Data visualization is key
Act
Business taking all insights you have provided and uses them to solve the original business problem.
Formula
Set of instructions that performs a specific calculation using the data in a spreadsheet.
Function
Preset command that automatically performs a specific process or task using the data in a spreadsheet.
Query language
Programming language that allows you to retrieve and manipulate data from a database.
Database
A collection fo data stored in a computer system.
Query
Request for data/info from a database
Issue
Topic/subject to investigate
Business task
Question/problem data analysis answers for a business
Fairness
Ensuring that your analysis doesn’t create or reinforce bias
Structured thinking
Process of recognizing the current problem or situation, organizing available info, revealing gaps/opportunities, and identifying options
Making predictions problem type
Using data to make informed decision about how things may be in future
Categorizing things problem type
Assigning info to different groups or clusters based on common features
Spotting something unusual problem type
Identifying data that’s different from norm
Identifying themes problem type
Grouping categorized info into broader concepts
Discovering connections problem type
Finding similar challenges faced by different entities and combining data and insights to address them
Finding patterns problem type
Using historical data to understand what happened in the past and is therefore likely to happen again
Closed-ended questions
Only answered with yes or no, doesn’t really provide useful insights
SMART questions
Specific - simple, significant, focused on single topic or a few closely related ideas
Measurable - can be quantified and assessed
Action-oriented - encourage change
Relevant - matter, important, have significance to the problem you’re solving
Time-bound - specify the time to be studied
Data-inspired decision-making
Explores different data sources to find out what they have in common
Report
Static collection of data given to stakeholders periodically
Pros:
High-level historical data
Easy to design/use
Pre-cleaned and sorted data
Cons:
Continual maintenance
Less visually appealing
Static
Dashboard
Monitors live incoming data
Pros:
Dynamic, automatic, interactive
More stakeholder access
Low maintenance
More visually appealing
Cons:
Labor-intensive design
Can be confusing
Long time to fix bugs
Potentially uncleaned data
Pivot table
Data summarization tool used in data processing, used to summarize, sort, reorganize, group, count, total, or average data stored in database
Metric
Single, quantifiable type of data that can be used for measurement
Can help calculate customer retention rates
Metric goal
Measurable goal set by company and evaluated using metrics
Mathematical thinking
Looking at problem and logically breaking it down step-by-step so you can see the relationship of patterns in data, using that to analyze the problem
Small data
Specific
Short time period
Day-to-day decisions
Ex:) How much water you drink a day
Big data
Large and less specific
Long time period
Usually need to be broken down
Big decisions
Operator
Symbol that names type of operation or calculation to be performed
Cell reference
A cell or range of cells in a worksheet that can be used in a formula
RowNum like A1
Common errors
#ERROR! - Formula can’t be interpreted as input (parsing error)

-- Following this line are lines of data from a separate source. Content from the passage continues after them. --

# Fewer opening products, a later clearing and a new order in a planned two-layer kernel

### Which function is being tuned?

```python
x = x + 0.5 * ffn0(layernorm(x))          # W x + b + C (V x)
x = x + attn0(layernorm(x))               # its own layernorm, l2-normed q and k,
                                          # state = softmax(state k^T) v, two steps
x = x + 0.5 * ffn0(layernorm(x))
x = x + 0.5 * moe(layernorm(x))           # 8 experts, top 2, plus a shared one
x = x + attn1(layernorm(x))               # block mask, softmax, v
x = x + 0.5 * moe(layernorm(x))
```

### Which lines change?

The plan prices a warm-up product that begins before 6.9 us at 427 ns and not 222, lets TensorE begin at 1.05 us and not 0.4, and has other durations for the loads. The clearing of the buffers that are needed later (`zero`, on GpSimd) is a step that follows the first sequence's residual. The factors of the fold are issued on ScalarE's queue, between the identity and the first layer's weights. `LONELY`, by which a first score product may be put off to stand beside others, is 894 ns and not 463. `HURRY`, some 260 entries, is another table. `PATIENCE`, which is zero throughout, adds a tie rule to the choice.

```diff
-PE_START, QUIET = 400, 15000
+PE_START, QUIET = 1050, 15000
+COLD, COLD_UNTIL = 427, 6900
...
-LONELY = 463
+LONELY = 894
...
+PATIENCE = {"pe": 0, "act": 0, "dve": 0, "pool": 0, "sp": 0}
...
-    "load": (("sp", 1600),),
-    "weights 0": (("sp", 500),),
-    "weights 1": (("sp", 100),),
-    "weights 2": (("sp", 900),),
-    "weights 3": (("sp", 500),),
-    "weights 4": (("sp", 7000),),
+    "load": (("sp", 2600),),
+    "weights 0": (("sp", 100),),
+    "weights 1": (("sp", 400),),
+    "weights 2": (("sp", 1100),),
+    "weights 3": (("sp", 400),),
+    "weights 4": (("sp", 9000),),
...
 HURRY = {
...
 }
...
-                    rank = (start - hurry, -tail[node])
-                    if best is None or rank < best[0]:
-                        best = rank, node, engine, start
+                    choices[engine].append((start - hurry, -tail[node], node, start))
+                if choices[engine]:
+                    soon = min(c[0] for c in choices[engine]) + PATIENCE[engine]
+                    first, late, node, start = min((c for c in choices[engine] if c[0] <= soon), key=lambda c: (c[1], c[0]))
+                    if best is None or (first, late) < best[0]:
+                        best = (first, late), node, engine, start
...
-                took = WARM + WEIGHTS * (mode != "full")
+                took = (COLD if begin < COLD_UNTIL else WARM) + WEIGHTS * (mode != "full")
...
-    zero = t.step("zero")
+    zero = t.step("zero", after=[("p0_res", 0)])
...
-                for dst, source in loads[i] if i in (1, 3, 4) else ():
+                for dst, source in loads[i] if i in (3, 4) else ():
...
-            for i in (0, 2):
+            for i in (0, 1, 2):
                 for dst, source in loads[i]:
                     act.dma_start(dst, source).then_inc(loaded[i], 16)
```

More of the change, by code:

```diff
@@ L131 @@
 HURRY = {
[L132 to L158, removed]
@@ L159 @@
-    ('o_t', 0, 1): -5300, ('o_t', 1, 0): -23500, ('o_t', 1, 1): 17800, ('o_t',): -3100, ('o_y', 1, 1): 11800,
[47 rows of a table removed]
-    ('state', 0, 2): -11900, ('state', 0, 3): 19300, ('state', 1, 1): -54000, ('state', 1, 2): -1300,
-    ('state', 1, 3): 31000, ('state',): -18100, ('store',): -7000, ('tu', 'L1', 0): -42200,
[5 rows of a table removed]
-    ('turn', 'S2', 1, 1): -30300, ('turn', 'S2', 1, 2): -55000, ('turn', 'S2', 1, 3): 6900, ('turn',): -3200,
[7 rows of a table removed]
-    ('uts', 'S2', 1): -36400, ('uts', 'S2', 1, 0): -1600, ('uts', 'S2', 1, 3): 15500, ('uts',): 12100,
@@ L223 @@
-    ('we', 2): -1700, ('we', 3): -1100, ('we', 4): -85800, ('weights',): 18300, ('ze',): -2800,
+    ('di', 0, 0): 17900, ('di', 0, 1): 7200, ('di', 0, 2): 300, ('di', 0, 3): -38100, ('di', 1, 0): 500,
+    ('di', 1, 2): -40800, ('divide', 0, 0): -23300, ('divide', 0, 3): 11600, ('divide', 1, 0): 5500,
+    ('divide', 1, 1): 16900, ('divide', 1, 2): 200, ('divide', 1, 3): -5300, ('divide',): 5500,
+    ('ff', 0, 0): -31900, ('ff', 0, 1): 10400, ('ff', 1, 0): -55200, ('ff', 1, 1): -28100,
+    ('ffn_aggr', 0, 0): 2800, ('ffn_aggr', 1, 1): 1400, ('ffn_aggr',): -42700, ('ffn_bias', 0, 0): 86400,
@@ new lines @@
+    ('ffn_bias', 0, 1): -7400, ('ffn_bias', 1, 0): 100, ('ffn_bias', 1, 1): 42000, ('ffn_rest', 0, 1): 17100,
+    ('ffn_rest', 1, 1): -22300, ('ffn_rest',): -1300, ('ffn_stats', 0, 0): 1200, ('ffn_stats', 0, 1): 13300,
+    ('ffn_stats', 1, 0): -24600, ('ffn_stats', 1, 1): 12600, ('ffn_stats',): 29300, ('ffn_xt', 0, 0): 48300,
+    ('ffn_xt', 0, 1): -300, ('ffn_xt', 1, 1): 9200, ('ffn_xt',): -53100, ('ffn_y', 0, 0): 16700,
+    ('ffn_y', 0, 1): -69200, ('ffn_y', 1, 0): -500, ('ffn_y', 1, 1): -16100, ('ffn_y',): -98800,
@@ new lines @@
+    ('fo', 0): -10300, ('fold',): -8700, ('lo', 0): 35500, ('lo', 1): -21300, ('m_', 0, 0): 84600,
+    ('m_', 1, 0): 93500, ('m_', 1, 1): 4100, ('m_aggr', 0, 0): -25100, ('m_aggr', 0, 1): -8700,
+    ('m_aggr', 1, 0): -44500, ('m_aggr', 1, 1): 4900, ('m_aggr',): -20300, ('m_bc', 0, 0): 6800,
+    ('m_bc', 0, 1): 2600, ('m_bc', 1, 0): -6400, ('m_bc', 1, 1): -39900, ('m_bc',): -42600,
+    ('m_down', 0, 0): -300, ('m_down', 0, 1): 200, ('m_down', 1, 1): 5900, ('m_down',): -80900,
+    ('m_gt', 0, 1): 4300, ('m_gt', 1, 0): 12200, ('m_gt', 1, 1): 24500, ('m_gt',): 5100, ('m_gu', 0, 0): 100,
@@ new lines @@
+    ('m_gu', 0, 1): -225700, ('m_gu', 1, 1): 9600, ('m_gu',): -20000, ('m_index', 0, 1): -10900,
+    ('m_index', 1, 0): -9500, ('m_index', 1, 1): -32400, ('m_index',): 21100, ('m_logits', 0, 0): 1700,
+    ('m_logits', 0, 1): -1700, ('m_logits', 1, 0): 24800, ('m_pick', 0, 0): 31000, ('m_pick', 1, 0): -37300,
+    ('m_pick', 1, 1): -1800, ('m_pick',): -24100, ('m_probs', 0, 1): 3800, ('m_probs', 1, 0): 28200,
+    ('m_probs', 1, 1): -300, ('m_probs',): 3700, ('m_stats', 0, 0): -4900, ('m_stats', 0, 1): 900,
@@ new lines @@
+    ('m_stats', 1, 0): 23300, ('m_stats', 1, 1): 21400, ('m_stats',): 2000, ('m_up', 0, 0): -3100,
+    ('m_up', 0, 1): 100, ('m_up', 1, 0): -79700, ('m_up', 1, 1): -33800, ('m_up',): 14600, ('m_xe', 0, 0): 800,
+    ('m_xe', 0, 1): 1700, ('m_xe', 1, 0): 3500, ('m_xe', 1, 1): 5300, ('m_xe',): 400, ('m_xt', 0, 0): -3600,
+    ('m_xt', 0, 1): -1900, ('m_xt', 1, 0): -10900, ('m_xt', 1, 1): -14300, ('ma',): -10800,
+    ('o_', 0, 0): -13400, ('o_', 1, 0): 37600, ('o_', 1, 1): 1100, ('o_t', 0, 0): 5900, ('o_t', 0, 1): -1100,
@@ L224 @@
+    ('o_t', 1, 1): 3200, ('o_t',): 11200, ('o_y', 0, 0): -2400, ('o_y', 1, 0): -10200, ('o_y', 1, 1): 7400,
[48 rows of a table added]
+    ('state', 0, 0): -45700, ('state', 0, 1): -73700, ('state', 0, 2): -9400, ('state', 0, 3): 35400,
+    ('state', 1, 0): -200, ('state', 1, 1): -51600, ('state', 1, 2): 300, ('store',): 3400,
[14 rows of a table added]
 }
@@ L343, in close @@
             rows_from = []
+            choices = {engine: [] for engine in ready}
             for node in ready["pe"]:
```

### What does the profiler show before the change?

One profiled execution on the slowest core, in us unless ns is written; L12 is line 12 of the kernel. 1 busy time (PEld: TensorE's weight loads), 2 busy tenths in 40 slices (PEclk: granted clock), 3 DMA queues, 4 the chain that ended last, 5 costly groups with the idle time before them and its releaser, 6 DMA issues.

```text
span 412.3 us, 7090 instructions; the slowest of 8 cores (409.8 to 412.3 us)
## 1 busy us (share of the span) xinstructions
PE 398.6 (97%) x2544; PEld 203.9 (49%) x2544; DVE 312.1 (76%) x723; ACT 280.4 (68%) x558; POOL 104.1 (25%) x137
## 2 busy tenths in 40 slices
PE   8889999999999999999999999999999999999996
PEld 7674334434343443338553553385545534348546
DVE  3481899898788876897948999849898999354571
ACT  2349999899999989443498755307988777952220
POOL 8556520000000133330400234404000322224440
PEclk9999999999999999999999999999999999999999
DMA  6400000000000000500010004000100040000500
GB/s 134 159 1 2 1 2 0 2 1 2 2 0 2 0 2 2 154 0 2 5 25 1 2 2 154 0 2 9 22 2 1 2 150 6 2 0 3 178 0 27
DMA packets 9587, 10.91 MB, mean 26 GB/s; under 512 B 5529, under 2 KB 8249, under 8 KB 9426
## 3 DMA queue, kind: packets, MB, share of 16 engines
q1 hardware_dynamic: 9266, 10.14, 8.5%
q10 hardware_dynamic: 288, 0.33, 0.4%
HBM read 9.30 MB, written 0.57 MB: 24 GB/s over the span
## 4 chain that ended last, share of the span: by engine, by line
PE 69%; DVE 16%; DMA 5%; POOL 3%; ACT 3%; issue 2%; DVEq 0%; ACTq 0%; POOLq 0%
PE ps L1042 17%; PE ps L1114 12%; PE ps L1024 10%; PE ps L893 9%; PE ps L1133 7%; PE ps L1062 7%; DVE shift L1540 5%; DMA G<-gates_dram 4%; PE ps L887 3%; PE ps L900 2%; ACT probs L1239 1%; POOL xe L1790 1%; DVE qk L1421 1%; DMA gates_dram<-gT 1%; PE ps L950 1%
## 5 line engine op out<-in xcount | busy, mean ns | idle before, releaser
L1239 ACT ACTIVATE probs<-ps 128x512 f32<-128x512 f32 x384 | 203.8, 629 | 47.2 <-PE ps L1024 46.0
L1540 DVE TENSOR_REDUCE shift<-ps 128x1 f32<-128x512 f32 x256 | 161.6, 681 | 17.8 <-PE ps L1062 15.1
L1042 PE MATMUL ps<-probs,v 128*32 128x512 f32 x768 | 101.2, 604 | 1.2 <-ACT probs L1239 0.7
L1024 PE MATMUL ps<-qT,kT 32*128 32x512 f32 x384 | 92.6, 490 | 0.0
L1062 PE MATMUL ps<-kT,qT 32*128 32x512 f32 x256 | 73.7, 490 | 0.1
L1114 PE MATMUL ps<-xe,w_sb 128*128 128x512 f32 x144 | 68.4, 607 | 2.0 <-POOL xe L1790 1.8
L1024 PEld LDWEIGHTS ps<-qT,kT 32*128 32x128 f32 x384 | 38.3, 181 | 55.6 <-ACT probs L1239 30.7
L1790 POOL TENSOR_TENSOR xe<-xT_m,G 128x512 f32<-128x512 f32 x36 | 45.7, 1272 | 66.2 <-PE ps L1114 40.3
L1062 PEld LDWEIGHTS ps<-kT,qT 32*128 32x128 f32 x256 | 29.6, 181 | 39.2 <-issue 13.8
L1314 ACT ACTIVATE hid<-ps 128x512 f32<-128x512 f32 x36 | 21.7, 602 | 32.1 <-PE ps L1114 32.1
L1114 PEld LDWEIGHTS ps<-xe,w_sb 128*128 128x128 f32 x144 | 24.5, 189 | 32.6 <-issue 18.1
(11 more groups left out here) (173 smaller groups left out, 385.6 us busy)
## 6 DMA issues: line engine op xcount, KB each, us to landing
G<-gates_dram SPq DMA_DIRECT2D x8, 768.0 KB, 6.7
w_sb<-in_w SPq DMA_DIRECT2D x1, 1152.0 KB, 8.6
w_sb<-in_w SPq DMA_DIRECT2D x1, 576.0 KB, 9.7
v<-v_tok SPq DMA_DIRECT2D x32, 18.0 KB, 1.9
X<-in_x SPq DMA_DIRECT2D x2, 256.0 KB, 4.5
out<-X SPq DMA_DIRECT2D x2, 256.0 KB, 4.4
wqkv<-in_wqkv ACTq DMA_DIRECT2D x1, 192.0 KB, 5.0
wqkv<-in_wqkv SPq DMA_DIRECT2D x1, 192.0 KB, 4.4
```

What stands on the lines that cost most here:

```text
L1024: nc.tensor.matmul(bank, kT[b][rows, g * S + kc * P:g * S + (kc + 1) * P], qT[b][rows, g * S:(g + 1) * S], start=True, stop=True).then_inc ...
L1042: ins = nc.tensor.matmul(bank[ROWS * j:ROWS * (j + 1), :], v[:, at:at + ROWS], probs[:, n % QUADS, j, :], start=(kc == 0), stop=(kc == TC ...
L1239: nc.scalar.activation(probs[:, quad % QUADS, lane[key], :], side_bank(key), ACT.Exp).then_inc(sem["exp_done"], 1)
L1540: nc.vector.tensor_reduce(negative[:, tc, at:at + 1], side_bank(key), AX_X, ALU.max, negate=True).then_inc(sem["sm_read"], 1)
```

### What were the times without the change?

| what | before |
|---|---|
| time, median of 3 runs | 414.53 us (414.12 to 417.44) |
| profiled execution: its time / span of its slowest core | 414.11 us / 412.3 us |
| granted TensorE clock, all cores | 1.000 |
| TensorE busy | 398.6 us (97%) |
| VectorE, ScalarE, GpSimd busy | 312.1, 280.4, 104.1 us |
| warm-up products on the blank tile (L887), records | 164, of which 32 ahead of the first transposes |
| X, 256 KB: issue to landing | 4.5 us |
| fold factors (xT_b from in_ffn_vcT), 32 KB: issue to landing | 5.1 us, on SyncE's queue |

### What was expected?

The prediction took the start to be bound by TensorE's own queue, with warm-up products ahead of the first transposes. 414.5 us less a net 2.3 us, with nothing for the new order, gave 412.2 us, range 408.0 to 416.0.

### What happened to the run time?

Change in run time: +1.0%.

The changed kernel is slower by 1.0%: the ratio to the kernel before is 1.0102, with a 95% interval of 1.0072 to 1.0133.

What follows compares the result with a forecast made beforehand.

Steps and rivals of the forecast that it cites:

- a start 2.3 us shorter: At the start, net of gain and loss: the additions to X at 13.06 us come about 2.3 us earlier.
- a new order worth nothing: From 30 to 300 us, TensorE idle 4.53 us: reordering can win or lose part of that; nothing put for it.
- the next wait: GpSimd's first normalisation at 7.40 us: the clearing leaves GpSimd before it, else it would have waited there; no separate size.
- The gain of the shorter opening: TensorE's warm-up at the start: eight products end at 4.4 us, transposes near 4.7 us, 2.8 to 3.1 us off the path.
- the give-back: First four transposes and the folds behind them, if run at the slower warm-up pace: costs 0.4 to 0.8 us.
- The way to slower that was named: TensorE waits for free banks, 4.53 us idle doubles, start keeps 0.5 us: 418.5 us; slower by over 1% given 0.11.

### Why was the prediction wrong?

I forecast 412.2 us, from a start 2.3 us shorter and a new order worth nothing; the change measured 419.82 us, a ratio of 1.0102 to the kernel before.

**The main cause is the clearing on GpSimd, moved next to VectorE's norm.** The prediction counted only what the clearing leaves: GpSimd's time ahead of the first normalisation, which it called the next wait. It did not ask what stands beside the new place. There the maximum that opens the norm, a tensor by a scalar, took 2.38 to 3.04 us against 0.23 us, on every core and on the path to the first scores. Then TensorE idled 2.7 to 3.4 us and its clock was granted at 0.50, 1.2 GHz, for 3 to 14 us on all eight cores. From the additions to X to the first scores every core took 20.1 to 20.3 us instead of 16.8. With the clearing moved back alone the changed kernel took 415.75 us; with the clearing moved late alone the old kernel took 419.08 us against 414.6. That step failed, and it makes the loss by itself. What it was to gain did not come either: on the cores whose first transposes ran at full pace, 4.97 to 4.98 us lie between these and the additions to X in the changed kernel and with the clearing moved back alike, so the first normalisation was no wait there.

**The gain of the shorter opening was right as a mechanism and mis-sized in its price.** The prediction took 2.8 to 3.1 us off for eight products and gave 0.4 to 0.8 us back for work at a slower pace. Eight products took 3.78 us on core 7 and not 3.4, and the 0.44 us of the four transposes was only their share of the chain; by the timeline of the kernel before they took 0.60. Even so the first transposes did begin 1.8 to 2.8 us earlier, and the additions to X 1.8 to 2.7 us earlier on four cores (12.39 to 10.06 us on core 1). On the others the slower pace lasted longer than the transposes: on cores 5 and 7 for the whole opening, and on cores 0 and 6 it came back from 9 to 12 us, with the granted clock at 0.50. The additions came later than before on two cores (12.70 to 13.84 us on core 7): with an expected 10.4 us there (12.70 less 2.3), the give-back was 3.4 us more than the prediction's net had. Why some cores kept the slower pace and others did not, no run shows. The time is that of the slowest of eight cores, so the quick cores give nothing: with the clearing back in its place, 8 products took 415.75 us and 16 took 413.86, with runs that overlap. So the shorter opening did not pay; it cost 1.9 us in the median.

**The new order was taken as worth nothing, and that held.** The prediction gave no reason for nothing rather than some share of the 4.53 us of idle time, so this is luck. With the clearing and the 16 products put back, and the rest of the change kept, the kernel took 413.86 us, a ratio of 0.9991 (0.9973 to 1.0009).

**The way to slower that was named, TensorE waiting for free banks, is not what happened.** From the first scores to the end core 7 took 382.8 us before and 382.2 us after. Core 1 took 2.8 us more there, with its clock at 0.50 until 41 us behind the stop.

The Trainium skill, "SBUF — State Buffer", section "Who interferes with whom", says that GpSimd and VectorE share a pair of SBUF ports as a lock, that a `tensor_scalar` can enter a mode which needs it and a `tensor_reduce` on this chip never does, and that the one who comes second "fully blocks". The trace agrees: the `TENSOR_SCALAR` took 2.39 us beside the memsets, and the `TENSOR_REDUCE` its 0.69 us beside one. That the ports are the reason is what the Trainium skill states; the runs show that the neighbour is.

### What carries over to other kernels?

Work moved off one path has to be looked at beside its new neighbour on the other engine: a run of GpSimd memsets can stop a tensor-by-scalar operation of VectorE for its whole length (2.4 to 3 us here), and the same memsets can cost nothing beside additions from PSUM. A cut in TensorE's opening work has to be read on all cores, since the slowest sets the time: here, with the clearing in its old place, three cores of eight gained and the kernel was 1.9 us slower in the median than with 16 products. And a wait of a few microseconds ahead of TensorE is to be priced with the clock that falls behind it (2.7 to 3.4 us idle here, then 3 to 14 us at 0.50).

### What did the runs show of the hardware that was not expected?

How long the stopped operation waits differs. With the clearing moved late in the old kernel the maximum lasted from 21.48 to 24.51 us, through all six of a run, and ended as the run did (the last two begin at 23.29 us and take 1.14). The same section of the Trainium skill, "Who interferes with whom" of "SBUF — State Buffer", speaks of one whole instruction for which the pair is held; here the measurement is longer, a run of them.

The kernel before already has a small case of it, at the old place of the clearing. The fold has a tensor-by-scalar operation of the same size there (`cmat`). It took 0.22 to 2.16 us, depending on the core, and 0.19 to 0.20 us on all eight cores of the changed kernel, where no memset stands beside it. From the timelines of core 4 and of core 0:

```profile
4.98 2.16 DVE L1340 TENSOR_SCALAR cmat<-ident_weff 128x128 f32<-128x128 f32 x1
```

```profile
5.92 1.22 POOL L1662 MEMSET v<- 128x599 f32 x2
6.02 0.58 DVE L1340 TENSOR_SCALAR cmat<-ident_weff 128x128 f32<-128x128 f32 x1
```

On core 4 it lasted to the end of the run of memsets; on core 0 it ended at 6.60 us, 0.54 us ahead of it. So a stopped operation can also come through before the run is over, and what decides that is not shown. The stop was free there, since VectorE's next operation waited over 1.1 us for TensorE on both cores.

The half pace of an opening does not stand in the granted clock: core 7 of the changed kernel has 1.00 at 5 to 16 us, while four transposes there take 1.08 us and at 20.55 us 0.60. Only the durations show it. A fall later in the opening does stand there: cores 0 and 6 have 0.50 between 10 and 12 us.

#N/A - data in formula can’t be found
#NAME? - formula/function name isn’t understood
#NUM! - formula/function can’t be performed as specified
#VALUE! - general error that could indicate problem with formula or referenced cells
#REF! - formula is referencing a cell that is no longer value or has been deleted
Problem domain
Specific area of analysis that encompasses every activity affecting or affected by the problem
Scope of work (SOW)
An agreed-upon outline of the work you’re going to perform on a project
Before communicating…
Who is my audience?
What do they already know?
What do they need to know?
How can I communicate that effectively to them?